The Council, along with the European Parliament, makes the legislation. However, they can normally only legislate on a proposal from the Commission.
The Commission is supposed to be the civil service of the EU. It executes the budget, manages the programmes and exercises coordinating, executive and management functions. In other words, it runs the show.
How the Council votes are cast depends on the individual Treaty Article, but the default system is Qualified Majority Voting. This is a system by which each member state is allocated votes according to its size. However after 1 November 2014 it got a lot more complicated and now depends on percentages of participating Council members and populations of participating member states. This is described in Article 238 (tfeu).

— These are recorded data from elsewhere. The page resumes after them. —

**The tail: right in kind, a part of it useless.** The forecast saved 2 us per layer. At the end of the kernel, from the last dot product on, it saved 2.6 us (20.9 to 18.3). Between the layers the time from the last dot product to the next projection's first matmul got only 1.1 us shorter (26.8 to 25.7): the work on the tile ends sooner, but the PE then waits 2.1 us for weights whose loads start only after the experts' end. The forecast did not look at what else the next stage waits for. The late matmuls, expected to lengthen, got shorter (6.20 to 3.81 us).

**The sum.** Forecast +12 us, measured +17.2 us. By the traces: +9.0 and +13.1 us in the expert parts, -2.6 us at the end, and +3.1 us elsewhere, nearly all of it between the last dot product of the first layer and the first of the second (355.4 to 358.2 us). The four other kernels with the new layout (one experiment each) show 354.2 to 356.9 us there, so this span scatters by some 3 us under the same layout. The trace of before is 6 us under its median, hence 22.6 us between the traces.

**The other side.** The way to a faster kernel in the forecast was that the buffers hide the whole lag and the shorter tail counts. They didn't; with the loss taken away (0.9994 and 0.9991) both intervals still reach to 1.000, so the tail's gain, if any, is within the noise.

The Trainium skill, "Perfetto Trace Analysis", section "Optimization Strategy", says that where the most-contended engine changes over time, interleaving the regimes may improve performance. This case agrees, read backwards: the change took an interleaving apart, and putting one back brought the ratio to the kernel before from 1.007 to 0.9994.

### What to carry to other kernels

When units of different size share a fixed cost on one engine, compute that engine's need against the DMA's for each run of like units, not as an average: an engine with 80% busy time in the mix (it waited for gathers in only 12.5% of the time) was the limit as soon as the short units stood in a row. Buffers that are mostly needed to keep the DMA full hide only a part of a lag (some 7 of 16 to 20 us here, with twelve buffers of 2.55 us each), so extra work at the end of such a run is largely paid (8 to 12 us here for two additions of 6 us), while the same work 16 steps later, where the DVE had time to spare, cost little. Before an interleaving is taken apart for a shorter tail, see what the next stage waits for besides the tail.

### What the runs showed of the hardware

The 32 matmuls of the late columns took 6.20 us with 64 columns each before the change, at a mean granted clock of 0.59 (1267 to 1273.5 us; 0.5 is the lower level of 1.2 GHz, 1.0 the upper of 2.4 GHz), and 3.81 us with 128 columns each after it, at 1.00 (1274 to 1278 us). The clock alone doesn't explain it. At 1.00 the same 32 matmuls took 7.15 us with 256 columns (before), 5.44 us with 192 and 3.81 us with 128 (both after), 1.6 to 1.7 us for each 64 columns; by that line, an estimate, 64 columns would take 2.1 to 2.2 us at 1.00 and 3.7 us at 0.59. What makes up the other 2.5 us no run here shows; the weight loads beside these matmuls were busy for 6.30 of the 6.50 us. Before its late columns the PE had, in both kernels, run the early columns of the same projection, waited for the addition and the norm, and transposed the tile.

The two main Treaties can be amended in two ways, both laid out in Article 48 (teu): the ordinary revision procedure, which is a long and complex procedure that is effectively a new amending treaty, such as Lisbon, and requires ratification by all member states. The simplified revision procedure only applies to the Part Three of the Treaty on the Functioning of the European Union (tfeu), which is the bit about Union Policies and Internal Action. This procedure does not allow the EU to increase its competences (ie. power), and is enacted by a unanimous Decision of the European Council after consulting the European Parliament and Commission, and the Central Bank in the case of monetary changes.
I suspect that, by now, those of you who are still reading this must be totally confused. This is a very complicated subject and it is written in euro-gobbeldygook, probably by design. It is, however, the law of the land and it rules our lives at the moment.
Getting us out from under this nightmare is what we in UKIP are about and I believe that it helps to know as much about the opposition as you can.